Il passe devant l’Indifférent, à côté du Mansart, une discothèque, un « night-club » comme on disait à l’époque. Notre homme discute avec Mouss, le gérant. Mouss aimerait bien que le public du Mansart finisse ses soirées chez lui, mais ce n’est pas évident, son lieu est sûrement encore trop identifié R’N’B. Les deux hommes discutent nuisances sonores, et autorisations de nuit. Je ne comprends pas tout. Non pas que je ne suis pas intelligente, mais Mouss ne parle pas dans ma direction, et Mr Mondaine articule un mot sur deux. J’entends plusieurs fois le mot « horrible ». Je me dis « oh, une affaire ». Mais je comprends vite que dans sa bouche ce mot ponctue une phrase sur deux.

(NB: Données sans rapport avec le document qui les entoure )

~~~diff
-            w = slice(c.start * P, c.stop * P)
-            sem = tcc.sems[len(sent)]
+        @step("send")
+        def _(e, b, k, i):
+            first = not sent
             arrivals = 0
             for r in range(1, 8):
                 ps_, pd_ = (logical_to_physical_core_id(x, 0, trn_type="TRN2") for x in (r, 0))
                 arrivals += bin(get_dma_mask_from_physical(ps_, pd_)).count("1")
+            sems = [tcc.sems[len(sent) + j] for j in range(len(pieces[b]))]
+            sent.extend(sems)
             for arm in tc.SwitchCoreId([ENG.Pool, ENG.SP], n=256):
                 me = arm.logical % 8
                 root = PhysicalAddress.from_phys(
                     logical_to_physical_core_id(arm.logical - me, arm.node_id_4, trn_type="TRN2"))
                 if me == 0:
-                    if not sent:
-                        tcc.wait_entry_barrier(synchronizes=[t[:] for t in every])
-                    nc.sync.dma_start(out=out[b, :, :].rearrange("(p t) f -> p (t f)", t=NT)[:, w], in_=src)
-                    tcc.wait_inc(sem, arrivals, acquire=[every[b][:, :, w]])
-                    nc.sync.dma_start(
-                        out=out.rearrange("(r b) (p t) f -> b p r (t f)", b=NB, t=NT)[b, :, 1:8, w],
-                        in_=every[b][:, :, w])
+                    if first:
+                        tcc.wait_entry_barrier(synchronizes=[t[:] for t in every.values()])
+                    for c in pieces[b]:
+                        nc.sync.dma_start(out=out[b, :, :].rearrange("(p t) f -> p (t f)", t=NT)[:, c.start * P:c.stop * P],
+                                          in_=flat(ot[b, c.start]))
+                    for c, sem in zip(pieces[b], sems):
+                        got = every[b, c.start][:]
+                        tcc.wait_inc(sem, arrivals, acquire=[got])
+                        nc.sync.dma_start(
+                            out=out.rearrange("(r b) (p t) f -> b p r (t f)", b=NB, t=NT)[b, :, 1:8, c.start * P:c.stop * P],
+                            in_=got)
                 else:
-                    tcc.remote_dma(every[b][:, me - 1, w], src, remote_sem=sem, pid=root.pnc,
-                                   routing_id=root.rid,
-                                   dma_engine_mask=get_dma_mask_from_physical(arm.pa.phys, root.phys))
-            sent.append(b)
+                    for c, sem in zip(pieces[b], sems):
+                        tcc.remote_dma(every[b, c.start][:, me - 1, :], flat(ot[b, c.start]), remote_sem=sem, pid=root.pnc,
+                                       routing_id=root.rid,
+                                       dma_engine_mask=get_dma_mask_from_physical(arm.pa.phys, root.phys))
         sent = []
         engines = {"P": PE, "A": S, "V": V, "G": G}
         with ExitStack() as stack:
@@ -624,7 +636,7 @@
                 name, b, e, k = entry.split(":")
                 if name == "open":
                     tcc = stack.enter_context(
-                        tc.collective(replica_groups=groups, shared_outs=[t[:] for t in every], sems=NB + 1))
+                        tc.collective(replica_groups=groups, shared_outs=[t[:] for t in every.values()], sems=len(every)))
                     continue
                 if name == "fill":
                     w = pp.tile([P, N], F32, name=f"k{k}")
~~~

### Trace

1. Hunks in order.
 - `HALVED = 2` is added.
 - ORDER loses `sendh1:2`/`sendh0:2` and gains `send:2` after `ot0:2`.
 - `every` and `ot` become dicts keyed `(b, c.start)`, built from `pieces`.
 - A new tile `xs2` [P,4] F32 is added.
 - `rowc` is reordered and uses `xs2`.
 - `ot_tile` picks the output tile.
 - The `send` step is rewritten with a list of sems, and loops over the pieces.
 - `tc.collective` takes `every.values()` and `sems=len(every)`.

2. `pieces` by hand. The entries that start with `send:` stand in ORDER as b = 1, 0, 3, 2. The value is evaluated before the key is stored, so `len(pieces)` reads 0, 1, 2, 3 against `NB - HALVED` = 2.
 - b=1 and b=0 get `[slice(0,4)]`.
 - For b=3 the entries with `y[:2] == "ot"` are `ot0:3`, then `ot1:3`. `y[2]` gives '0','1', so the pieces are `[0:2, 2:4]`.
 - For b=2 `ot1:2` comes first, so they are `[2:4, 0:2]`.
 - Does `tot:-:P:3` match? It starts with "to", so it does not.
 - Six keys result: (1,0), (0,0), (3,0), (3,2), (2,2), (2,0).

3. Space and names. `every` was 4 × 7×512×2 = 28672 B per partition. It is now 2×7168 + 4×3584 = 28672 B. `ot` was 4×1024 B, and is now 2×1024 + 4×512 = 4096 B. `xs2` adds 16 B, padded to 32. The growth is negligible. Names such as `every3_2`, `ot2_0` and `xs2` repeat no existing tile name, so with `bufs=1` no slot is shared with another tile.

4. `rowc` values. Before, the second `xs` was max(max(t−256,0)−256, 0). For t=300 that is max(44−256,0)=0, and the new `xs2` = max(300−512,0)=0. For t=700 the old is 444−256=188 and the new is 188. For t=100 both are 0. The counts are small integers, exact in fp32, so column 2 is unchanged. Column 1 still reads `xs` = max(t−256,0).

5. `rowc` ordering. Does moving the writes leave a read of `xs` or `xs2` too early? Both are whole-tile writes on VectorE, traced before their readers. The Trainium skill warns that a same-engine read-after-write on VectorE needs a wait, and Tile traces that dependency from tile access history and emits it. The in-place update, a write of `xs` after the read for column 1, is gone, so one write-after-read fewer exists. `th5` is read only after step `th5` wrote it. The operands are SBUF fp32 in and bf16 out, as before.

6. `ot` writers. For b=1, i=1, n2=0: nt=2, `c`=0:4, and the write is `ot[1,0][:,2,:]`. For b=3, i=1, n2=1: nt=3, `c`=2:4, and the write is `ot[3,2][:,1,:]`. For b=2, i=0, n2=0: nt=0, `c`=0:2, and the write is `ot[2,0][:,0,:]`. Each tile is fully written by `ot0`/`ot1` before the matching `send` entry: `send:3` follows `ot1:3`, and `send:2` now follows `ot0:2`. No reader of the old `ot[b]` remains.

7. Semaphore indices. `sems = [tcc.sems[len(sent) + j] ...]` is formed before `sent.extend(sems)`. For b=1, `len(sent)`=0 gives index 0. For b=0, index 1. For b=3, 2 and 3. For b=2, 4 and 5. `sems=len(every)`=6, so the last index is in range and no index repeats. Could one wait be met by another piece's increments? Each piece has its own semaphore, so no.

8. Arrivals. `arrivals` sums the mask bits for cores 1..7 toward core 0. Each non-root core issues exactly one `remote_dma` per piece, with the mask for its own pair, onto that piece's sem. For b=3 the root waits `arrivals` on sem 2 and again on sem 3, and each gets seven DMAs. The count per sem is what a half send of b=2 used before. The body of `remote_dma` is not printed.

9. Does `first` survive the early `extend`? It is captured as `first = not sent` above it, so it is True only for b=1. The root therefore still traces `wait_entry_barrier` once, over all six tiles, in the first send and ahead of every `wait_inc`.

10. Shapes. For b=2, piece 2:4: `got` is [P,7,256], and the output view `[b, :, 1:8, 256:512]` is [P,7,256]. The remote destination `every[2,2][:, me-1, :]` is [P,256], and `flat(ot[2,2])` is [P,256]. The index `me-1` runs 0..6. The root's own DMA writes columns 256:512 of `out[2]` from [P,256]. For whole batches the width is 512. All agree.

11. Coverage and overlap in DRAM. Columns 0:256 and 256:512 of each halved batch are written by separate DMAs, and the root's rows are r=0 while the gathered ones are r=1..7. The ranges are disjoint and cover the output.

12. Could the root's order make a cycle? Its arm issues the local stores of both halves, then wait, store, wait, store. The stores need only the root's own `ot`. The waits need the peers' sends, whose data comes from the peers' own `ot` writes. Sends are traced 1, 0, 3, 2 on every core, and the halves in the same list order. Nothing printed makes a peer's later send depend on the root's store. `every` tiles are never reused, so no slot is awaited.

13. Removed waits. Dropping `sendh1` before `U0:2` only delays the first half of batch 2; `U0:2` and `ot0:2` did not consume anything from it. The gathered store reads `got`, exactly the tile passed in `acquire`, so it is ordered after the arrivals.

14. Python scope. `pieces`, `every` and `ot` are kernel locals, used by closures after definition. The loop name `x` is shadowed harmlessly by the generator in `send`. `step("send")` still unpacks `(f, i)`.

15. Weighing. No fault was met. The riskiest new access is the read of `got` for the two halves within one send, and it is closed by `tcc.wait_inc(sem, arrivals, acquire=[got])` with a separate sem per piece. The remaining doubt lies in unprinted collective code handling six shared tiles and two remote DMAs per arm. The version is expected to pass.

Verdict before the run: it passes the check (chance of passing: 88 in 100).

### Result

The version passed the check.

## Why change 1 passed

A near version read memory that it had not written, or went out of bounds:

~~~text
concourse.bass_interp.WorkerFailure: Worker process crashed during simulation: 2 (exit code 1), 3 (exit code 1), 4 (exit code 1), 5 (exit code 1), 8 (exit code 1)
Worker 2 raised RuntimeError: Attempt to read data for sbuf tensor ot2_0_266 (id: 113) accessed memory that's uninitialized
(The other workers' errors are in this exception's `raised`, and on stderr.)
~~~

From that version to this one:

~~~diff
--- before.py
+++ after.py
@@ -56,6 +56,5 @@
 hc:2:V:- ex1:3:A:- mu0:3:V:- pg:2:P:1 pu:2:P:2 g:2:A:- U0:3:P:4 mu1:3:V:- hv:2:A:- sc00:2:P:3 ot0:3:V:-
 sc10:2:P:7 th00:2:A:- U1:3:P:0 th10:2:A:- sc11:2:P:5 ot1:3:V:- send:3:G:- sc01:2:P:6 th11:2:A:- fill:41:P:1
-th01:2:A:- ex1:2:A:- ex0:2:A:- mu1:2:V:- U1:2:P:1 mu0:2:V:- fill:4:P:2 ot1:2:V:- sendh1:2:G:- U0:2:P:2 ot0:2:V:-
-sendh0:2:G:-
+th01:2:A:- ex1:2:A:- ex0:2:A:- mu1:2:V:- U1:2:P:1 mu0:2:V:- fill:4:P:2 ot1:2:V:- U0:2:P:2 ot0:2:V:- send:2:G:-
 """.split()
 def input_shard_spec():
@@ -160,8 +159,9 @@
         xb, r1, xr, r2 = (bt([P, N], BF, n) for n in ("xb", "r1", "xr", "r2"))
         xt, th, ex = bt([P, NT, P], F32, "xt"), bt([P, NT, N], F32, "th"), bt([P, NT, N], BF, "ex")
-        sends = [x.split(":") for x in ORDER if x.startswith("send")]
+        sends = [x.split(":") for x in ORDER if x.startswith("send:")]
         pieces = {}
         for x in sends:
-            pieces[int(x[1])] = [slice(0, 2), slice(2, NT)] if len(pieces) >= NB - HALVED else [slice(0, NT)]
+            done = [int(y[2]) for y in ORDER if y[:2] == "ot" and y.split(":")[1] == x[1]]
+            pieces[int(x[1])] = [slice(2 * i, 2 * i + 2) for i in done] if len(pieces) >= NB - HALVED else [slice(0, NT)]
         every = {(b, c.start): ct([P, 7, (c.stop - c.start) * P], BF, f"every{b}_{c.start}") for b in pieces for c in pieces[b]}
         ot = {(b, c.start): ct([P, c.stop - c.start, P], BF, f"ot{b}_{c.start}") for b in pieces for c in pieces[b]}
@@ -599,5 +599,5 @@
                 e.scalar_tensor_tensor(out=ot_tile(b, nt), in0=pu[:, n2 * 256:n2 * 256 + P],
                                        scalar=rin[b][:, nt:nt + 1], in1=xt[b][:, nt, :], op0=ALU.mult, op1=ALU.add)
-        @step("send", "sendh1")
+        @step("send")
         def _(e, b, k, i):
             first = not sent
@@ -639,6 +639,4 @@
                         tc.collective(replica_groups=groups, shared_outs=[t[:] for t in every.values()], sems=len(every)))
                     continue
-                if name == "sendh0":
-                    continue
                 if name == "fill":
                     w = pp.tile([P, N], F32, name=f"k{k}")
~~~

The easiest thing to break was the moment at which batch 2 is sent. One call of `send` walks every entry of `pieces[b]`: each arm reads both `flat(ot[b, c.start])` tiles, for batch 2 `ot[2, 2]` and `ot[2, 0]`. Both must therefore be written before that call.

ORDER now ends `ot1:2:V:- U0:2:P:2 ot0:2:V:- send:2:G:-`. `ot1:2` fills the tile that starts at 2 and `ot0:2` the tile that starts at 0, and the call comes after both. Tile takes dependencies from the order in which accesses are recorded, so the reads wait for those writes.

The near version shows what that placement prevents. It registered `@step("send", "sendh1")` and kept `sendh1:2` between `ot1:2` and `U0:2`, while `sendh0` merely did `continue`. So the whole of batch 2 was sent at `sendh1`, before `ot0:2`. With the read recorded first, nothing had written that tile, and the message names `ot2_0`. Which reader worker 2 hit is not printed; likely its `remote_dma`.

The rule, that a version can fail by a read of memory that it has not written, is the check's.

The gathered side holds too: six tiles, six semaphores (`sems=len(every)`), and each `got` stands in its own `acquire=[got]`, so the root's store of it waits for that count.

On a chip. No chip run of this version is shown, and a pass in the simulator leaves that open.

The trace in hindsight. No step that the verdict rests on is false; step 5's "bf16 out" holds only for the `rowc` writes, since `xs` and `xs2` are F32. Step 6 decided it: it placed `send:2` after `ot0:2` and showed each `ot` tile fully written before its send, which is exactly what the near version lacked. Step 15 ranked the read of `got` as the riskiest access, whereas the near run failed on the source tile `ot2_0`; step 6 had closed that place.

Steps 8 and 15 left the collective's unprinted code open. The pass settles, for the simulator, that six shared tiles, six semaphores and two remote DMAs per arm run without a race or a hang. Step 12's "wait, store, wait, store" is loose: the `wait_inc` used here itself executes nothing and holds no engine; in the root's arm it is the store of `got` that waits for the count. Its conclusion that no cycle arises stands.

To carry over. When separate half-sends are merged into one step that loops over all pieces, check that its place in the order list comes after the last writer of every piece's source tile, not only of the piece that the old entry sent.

L’homme, qui cite aussi bien Henry Miller que Leslie Nielsen, a fait des études de sociologie et a été assistant-social, avant d’être flic. Cela l’aide, dit-il, à avoir un regard ouvert sur ceux qui font la nuit. « Pigalle appartient à tout le monde », m’explique-t-il sur le chemin, avec son accent de parigot d’adoption. « Mais il faut savoir l’apprivoiser. C’est une insoumise ».

Direction le Fox Club. Un ancien bar à hôtesse, devenu bar tout court, géré par la belle Johanne. Johanne est l’ancienne gérante de Chez Moune. Elle connaît Pigalle, ses femmes et ses hommes par cœur. Elle parle très fort, rit très fort, vit très fort, je l’aime bien. Elle a de bons rapports avec Mr Mondaine. Un rapport certes très professionnel, mais ponctué de quelques éclats de rire et de plusieurs vannes cinglantes. Je compte les points.

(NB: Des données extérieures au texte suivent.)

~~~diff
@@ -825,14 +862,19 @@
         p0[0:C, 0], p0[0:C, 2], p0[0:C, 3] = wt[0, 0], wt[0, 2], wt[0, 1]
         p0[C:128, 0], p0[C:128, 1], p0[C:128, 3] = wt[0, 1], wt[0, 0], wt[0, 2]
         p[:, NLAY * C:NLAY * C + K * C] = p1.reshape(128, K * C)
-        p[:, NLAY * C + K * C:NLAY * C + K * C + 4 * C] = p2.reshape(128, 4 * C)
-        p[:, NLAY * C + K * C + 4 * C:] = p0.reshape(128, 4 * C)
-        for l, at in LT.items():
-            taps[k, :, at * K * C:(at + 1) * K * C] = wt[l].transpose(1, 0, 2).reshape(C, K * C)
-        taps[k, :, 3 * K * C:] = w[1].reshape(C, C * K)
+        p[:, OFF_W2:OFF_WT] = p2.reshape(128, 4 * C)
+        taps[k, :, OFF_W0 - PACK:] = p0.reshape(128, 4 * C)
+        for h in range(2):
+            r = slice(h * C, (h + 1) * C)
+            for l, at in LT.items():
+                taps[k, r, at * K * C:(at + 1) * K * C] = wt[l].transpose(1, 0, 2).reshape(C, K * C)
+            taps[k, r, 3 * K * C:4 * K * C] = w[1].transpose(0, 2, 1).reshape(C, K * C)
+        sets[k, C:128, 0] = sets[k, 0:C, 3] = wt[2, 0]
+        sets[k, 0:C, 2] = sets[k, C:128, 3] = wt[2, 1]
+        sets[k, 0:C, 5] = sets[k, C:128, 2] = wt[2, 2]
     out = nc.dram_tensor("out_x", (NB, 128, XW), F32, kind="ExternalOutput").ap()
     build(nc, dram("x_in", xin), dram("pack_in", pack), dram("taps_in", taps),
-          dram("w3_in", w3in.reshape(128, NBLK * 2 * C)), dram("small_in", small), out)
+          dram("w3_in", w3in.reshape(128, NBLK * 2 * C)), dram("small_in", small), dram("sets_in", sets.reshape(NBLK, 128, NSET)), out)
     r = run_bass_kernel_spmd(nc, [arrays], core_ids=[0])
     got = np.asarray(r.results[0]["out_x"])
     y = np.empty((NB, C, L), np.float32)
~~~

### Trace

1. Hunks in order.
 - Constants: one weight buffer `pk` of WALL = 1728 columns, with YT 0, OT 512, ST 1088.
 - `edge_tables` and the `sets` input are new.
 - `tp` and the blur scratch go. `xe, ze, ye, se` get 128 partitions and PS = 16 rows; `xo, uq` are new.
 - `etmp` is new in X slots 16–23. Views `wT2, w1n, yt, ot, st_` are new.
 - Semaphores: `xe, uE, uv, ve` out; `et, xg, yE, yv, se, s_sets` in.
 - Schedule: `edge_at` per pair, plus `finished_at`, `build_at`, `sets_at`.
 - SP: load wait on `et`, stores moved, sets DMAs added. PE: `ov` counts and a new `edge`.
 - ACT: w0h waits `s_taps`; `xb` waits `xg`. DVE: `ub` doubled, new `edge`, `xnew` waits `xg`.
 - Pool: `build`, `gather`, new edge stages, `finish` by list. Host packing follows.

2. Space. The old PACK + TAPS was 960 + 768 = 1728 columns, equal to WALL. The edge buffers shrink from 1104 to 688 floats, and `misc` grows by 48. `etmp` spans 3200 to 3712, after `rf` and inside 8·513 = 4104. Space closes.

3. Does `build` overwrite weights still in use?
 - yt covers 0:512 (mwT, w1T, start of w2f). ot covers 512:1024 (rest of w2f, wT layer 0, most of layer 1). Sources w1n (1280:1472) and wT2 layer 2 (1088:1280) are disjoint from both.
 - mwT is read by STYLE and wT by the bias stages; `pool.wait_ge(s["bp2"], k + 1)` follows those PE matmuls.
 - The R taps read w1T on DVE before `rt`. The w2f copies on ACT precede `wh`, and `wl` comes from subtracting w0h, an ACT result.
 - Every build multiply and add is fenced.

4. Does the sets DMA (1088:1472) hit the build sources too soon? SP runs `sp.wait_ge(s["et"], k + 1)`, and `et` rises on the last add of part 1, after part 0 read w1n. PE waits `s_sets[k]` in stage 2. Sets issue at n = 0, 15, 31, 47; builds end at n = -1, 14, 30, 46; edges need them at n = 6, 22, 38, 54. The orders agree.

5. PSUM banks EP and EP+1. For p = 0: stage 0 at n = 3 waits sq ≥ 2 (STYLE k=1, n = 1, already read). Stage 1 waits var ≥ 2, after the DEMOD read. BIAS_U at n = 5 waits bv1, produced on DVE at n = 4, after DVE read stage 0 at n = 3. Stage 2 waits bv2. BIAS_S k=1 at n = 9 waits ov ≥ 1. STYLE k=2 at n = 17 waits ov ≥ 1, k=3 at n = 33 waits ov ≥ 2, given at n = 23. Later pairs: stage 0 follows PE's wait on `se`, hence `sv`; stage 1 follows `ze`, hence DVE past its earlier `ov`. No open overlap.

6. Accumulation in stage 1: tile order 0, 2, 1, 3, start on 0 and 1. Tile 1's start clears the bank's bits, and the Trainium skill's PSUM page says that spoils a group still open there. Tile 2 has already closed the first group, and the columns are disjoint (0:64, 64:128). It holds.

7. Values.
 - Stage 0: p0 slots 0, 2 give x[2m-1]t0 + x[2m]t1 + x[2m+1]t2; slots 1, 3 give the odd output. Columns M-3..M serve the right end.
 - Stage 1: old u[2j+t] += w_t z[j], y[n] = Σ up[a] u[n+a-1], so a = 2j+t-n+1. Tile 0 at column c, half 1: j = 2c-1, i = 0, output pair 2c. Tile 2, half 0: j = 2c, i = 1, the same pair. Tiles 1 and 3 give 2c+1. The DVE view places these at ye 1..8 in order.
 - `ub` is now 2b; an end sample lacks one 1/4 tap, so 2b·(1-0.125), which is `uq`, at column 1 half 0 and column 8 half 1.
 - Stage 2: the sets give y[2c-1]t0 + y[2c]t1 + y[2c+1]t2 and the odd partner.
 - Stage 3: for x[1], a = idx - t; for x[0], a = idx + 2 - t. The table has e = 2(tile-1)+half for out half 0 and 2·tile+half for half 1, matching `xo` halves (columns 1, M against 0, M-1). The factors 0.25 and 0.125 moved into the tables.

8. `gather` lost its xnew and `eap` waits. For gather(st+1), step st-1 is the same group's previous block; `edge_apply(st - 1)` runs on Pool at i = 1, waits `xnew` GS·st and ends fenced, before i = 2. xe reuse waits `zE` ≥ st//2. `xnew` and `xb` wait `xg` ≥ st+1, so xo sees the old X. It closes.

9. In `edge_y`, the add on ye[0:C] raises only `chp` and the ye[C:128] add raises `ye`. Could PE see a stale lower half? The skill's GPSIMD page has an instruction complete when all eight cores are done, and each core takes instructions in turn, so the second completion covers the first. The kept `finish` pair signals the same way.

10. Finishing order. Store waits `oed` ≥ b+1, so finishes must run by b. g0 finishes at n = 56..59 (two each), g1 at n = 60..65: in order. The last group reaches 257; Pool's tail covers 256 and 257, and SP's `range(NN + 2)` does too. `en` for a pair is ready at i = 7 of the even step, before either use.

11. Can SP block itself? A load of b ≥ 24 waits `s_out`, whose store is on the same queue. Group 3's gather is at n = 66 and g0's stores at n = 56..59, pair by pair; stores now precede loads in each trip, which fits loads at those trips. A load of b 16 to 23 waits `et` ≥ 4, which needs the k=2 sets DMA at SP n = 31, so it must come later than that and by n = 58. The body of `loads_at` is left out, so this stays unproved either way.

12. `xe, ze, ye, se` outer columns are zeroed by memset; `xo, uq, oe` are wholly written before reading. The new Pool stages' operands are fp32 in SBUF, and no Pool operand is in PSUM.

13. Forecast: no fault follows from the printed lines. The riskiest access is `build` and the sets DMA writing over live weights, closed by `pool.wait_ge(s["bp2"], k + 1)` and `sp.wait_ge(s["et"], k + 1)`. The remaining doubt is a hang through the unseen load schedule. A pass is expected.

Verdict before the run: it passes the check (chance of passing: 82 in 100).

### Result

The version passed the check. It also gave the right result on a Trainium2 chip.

Sur le boulevard, arrêt au LOVE, un petit cabaret de pole dance et lap dance. On parle avec Wahby, un des gérants. Il y a cinq danseuses, trois au comptoir, et deux sur scène, autour de la barre de pole dance. Je scotche sur les fesses de l’une d’entre elles. Magnifiques. Mais je suis apparemment la seule à scotcher. Je regarde mon interlocuteur de la BRP, il ne voit pas du tout les filles. Il ne les voit plus, surtout. Des nuits à arpenter des lieux où les corps sont dénudés (les clubs échangistes), des années à travailler à la surveillance de la production porno l’ont « habitué » à des scènes et des images qui feraient rougir les grenouilles de bénitier. En parlant de bénitier, Wahby a une tête d’enfant de cœur et une voix très douce. On a envie, quand on le voit, de lui faire un câlin. C’est fou, on l’imagine plus étudiant en lettres que patron de strip-teaseuses. L’habit ne fait pas le gérant de cabaret. Lui et Mr Mondaine voient Pigalle changer. Ils voient des Franprix et des Naturalia remplacer les clubs de strip et se posent des questions sur l’avenir du quartier. Sainte Rita, patronne de Pigalle, priez pour elle. Priez pour nous.

Le Boulevard. 2h du matin. Je commence à me les cailler sévère (et à maîtriser l’argot). Les deux flics sont appelés dans le Marais. Je les quitte pour prendre le bus de nuit. A l’arrêt, des loulous me collent et me saoulent.  Je suis tentée de rappeler Mr Mondaine, pour qu’il débarque dans sa vieille Peugeot et impressionne les loulous (pas avec sa caisse, mais avec sa plaque de police et son gun…). Mais je me ravise, et me rappelle que ce n’est pas moi que cette ombre discrète protège, mais un quartier, un quartier de nuit, unique, magique, et magnifique : Pigalle.